Uno de los detalles más curiosos del diseño es el anillo LED que rodea el módulo de cámara trasera. Suena futurista, y lo es. Sirve para notificaciones, llamadas entrantes, temporizadores e incluso efectos visuales en juegos compatibles. Es una idea sencilla que rompe con la monotonía de los móviles modernos, donde todos parecen diseñados en el mismo taller de minimalismo. Es un guiño al usuario, una forma de que el dispositivo comunique sin necesidad de sonar. A simple vista, puede parecer un adorno, pero en uso cotidiano, resulta sorprendentemente útil. Tener una luz que parpadea en rojo cuando el temporizador termina mientras cocinas, sin necesidad de mirar la pantalla, tiene su encanto.

Una batería que dura, aunque el cargador no corra lo mismo

La batería de 8.500 mAh es, sin duda, el gran gancho comercial. Y no es solo por el número es por lo que hace. Con un uso moderado de 5 a 6 horas diarias de pantalla, supera cómodamente las dos jornadas completas. Esto es raro incluso en gama alta. Casi nadie más ofrece tanta autonomía sin sacrificar el diseño o el rendimiento.

El problema está en la carga. Xiaomi anuncia carga completa en una hora con el cargador HyperCharge de 100 W. Pero si no lo tienes y muchos no lo tendrán, la experiencia cambia drásticamente. Con un cargador de 66 W, el móvil solo alcanza el 35% en la primera hora y necesita más de 90 minutos para llegar al 50%. Es decir la promesa de carga rápida depende del accesorio correcto. Si compras este teléfono, asegúrate de incluir ese cargador en el carrito.

Fotografía buena de día, limitada de noche

El sistema de cámaras es correcto, pero no brillante. El sensor principal Light Fusion 600 de 50 megapíxeles (f/1.5, con OIS) hace un trabajo digno en luz abundante. Los colores son naturales, el enfoque es rápido y la estabilización ayuda mucho en movimiento. La cámara frontal de 20 MP con focal de 21 mm es más que suficiente para videollamadas o selfies informales.

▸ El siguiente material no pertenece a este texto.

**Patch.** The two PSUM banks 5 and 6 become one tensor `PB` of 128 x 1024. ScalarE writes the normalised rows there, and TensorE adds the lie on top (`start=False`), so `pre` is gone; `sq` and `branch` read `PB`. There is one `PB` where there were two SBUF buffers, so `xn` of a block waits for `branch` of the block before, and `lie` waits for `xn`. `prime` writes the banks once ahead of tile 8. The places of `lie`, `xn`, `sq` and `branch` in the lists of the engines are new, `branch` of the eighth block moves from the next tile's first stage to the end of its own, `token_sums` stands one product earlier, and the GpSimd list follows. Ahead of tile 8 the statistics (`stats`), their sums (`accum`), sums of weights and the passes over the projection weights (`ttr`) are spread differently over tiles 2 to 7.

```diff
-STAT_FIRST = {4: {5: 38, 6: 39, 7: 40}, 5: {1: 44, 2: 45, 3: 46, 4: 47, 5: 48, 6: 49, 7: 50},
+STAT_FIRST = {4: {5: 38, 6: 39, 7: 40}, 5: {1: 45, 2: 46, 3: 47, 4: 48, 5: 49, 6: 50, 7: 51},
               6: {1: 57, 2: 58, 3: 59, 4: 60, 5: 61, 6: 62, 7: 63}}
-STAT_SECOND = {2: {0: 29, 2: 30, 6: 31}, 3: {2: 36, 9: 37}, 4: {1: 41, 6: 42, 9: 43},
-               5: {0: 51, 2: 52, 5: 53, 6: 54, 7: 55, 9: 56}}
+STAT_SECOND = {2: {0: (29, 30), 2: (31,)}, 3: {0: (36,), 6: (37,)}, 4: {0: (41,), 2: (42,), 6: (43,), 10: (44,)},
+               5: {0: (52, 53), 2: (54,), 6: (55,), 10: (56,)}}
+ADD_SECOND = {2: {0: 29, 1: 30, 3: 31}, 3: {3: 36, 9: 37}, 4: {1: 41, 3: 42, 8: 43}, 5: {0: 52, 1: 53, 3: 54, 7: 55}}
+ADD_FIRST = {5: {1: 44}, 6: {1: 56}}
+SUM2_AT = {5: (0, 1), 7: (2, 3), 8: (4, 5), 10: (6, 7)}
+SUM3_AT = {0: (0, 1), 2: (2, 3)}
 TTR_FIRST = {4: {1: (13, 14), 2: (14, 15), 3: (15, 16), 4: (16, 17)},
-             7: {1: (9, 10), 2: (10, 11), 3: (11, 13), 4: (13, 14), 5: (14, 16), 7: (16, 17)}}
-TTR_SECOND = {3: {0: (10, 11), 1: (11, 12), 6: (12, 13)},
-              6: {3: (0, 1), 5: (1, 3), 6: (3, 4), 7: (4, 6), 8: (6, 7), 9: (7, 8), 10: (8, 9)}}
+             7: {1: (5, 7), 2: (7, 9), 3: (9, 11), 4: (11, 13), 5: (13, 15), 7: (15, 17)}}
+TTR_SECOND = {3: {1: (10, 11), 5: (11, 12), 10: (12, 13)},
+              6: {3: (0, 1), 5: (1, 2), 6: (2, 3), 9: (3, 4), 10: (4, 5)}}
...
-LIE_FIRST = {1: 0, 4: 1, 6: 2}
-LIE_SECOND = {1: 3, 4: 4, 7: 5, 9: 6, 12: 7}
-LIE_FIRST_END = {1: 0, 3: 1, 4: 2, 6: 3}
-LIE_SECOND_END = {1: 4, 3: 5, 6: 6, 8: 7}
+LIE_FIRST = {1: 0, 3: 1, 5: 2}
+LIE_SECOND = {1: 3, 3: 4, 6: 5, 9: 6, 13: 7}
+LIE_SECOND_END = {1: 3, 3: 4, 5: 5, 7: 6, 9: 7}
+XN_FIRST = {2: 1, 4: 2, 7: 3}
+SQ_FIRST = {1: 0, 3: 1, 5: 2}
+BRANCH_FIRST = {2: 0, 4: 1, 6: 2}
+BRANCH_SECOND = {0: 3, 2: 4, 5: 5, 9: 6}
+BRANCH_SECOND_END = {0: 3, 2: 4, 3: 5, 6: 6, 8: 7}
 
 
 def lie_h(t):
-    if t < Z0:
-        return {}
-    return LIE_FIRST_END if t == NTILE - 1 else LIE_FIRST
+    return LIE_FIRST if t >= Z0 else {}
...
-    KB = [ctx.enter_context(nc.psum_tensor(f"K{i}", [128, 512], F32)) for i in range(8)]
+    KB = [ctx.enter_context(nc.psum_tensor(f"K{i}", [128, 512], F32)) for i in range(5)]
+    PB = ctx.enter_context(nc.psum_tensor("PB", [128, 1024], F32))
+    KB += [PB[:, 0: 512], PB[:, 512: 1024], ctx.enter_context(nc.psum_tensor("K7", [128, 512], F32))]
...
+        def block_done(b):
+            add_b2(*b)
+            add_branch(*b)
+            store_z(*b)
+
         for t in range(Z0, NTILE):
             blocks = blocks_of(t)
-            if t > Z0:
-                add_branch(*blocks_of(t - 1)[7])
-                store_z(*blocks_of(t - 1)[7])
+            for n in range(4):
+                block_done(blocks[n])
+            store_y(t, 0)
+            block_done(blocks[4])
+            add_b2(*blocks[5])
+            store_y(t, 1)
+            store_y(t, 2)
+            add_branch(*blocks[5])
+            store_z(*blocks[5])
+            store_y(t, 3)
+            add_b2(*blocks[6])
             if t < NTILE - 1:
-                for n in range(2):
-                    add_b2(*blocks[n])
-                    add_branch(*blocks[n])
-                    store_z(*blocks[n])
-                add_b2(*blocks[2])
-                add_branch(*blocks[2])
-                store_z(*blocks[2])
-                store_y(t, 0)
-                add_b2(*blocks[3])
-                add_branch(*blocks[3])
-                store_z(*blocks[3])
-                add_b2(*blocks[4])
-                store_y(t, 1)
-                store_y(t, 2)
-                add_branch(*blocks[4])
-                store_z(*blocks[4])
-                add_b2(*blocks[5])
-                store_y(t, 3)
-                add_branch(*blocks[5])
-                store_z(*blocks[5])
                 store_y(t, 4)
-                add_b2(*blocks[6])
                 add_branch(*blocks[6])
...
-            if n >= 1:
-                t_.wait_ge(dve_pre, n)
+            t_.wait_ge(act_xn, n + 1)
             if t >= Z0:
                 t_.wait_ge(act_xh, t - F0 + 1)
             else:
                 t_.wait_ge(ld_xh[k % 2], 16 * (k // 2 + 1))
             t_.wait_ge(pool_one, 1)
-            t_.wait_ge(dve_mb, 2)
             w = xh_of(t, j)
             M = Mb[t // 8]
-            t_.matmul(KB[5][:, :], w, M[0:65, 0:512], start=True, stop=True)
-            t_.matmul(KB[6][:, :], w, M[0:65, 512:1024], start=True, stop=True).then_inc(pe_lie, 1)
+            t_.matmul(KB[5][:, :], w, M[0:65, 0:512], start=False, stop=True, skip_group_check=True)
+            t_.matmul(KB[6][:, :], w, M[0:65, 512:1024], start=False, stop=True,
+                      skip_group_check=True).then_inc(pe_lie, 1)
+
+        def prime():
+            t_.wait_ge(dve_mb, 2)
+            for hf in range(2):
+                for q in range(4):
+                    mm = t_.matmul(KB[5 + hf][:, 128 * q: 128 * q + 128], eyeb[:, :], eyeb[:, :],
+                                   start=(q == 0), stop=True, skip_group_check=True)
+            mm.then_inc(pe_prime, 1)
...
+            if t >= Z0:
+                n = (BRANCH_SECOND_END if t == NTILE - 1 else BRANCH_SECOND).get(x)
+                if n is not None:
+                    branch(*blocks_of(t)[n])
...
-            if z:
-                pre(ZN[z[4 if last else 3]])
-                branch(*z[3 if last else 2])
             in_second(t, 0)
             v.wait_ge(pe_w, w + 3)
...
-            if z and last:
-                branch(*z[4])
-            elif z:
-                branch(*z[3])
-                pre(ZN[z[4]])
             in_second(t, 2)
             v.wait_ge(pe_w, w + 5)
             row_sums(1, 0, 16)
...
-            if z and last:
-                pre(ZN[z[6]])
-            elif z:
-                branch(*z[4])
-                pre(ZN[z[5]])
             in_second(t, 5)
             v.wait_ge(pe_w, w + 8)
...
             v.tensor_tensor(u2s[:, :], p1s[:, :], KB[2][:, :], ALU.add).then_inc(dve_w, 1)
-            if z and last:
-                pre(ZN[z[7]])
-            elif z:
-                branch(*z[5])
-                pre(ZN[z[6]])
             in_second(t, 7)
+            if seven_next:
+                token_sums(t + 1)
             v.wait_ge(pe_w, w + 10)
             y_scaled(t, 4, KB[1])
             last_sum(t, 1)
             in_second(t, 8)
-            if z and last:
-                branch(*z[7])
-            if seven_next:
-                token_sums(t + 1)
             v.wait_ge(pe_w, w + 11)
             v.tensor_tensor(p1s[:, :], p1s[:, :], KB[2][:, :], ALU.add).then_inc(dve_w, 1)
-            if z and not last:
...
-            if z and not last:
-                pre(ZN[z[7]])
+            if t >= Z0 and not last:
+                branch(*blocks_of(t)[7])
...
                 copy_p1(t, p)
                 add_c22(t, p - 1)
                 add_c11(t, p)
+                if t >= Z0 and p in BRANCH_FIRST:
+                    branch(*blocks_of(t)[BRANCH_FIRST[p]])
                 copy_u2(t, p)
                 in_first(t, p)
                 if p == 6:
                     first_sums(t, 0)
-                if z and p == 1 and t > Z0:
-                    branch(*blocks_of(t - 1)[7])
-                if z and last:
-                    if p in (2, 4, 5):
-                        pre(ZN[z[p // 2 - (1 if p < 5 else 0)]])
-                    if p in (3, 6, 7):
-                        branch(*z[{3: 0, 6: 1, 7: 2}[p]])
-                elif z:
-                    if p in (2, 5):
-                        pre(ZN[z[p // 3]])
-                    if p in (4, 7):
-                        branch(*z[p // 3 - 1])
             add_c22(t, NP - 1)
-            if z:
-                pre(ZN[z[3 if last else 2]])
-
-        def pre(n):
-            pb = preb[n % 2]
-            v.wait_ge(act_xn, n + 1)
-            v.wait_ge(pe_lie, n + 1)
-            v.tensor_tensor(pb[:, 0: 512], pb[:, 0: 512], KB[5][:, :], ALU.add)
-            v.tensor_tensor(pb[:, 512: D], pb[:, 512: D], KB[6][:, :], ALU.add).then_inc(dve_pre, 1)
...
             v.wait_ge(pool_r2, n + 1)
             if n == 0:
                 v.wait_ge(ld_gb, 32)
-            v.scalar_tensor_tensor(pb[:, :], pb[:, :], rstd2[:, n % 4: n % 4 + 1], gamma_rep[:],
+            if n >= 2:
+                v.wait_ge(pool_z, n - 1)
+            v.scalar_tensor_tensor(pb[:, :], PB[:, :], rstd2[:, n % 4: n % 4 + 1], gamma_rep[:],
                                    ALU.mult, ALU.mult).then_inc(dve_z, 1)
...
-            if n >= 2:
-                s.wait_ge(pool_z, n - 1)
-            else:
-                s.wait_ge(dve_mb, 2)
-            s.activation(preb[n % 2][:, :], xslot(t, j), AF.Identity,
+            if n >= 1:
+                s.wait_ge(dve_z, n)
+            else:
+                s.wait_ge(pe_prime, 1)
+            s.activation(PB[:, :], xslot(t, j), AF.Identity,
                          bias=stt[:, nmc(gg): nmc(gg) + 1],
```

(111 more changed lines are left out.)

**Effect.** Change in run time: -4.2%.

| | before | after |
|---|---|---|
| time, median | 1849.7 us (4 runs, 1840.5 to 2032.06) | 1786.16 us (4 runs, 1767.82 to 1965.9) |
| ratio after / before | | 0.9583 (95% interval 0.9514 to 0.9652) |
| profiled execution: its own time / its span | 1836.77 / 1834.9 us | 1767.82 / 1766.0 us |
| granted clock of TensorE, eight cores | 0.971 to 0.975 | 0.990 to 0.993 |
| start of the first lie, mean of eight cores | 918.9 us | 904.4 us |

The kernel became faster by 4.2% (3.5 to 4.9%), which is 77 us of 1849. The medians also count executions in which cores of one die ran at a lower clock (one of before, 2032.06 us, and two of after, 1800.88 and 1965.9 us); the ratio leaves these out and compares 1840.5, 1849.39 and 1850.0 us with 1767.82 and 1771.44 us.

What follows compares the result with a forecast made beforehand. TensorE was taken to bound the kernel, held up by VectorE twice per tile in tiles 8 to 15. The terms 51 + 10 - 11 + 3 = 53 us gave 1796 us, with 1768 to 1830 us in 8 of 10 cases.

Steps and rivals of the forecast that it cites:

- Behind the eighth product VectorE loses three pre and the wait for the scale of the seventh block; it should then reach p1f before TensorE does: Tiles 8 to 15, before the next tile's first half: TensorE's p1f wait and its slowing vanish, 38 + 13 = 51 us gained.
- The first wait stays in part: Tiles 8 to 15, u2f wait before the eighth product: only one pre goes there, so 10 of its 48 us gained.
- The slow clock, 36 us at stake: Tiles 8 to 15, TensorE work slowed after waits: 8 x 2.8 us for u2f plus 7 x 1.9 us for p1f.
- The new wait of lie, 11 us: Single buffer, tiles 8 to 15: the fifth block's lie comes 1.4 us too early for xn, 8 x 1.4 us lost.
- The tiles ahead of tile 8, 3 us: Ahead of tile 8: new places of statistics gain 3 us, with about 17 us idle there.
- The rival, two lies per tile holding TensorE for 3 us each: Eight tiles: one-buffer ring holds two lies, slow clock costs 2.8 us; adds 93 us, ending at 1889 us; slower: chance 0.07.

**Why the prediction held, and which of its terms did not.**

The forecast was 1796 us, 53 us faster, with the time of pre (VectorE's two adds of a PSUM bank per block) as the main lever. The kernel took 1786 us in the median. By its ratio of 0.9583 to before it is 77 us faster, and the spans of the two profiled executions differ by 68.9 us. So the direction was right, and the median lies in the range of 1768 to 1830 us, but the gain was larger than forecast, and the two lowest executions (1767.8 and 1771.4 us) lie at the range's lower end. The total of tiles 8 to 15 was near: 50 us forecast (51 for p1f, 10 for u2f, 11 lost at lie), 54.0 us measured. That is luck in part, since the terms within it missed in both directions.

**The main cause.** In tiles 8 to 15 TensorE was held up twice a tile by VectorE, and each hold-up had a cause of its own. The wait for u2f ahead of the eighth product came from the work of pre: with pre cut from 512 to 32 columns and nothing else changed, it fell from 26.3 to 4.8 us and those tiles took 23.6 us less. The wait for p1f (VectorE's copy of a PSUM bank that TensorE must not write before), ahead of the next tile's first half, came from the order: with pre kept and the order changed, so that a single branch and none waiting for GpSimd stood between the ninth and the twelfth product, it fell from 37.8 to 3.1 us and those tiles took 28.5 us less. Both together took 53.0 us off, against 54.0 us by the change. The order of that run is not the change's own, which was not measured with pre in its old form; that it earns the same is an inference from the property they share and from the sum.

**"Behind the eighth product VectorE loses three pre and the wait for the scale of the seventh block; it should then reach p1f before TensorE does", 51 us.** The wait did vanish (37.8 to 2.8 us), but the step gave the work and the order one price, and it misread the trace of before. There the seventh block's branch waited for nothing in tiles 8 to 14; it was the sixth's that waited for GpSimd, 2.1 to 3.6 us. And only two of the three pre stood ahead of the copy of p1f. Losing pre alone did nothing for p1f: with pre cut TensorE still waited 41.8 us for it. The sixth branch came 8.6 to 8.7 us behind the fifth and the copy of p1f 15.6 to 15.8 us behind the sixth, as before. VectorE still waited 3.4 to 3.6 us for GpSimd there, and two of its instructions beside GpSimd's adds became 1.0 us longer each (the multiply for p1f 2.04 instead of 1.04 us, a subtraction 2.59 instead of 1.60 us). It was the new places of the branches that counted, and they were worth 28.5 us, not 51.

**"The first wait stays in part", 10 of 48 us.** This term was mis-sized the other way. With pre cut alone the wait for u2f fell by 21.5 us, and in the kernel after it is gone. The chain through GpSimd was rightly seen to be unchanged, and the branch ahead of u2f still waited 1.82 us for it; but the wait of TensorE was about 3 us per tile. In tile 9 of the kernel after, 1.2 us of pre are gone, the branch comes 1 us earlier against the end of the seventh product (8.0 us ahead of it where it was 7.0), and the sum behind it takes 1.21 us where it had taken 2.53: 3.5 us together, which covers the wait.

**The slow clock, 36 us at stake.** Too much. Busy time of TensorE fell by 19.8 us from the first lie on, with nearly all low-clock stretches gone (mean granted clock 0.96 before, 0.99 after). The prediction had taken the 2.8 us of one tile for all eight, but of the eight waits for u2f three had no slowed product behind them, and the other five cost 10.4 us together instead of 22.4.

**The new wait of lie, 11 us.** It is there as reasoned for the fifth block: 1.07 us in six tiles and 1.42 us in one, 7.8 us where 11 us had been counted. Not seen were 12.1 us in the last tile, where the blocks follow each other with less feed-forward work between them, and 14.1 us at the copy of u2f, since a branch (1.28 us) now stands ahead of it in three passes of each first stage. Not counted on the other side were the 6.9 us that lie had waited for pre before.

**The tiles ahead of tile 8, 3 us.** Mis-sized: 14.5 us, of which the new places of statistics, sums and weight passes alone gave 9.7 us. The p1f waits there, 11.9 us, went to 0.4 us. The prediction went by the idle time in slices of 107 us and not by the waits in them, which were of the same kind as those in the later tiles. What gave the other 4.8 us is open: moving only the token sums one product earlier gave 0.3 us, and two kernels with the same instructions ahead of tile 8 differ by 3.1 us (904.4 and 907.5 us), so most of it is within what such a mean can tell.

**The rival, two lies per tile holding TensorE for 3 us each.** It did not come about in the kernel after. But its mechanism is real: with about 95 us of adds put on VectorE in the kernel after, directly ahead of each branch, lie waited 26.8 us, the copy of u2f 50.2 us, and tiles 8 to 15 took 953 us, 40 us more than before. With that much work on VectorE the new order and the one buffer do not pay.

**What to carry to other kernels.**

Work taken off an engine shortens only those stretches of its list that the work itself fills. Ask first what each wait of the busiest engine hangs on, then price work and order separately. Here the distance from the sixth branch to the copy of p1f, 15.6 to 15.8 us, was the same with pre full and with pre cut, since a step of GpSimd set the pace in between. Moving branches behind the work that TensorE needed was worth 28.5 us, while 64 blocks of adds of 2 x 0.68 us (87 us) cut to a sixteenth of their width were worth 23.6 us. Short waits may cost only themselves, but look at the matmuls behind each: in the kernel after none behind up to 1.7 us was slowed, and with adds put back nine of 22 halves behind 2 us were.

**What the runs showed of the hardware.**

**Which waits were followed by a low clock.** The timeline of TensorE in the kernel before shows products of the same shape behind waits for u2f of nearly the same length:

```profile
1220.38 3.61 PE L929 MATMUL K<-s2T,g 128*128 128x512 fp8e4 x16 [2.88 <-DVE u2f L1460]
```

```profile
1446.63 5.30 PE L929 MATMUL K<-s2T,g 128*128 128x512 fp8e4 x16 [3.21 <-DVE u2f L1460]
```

Pero hay una ausencia notoria el teleobjetivo. No hay zoom óptico, solo digital hasta 2X. Si buscas retratos con fondo desenfocado o fotos a distancia, tendrás que conformarte con lo que el software pueda hacer. Y en condiciones de poca luz, el procesado no siempre salva la escena. El análisis le otorga una nota de 7,25, lo que dice mucho es funcional, pero no excepcional.

Software con inteligencia, pero también con ruido

Llega con Android 16 y HyperOS 3.0, una combinación que promete actualizaciones prolongadas y funciones de IA integradas. Tiene Gemini y Xiaomi HyperAI por defecto, lo que permite tareas como resumir textos, traducir conversaciones o generar imágenes con comandos de voz. El Super Island alrededor de la cámara frontal muestra información contextual hora, notificaciones, música en reproducción. Es útil, aunque algo intrusivo si no se configura bien.

El software suma, pero también resta. Hay capas de personalización que, si no te gustan, pueden ralentizar la experiencia. Y aunque la nota en este apartado es 7,25, muchos usuarios preferirán la limpieza de otras capas más minimalistas.

Dónde brilla y dónde cojea

El veredicto final es claro este es un teléfono con prioridades bien definidas. La batería obtiene un 9,5 en la evaluación, el rendimiento un 8 y la pantalla un 8,5. El diseño, con 7,5, queda en segundo plano es funcional, sin pretensiones, con un peso de 218 gramos que se nota, pero no abruma. Las dimensiones (162,9 x 77,9 x 8,2 mm) lo hacen manejable, aunque no delgado.

  • Tecnología Wi-Fi 7, Bluetooth 6.0 y NFC están presentes
  • Certificación IP68 para resistencia al agua y polvo
  • Sensor de huella ultrasónico rápido y preciso
  • Corning Gorilla Glass 7i en pantalla y trasera
  • Puerto USB-C, doble nanoSIM, sin jack ni microSD

Está bien protegido, bien conectado y bien construido. Pero también es un dispositivo que exige decisiones si quieres su máxima potencia, necesitarás su cargador. Si buscas fotografías versátiles, echarás de menos un teleobjetivo. Y si planeas usarlo como consola portátil, prepárate para que se caliente.

El Poco X8 Pro Max no es perfecto, pero es honesto. No intenta ser todo para todos. Es un teléfono para quien valora la autonomía por encima de todo, para quien no quiere cargar cada noche, para quien prefiere una pantalla brillante y un rendimiento sólido antes que cámaras de alta gama. En un mercado donde muchos dispositivos se parecen, este tiene carácter. Y a veces, eso es más importante que tenerlo todo.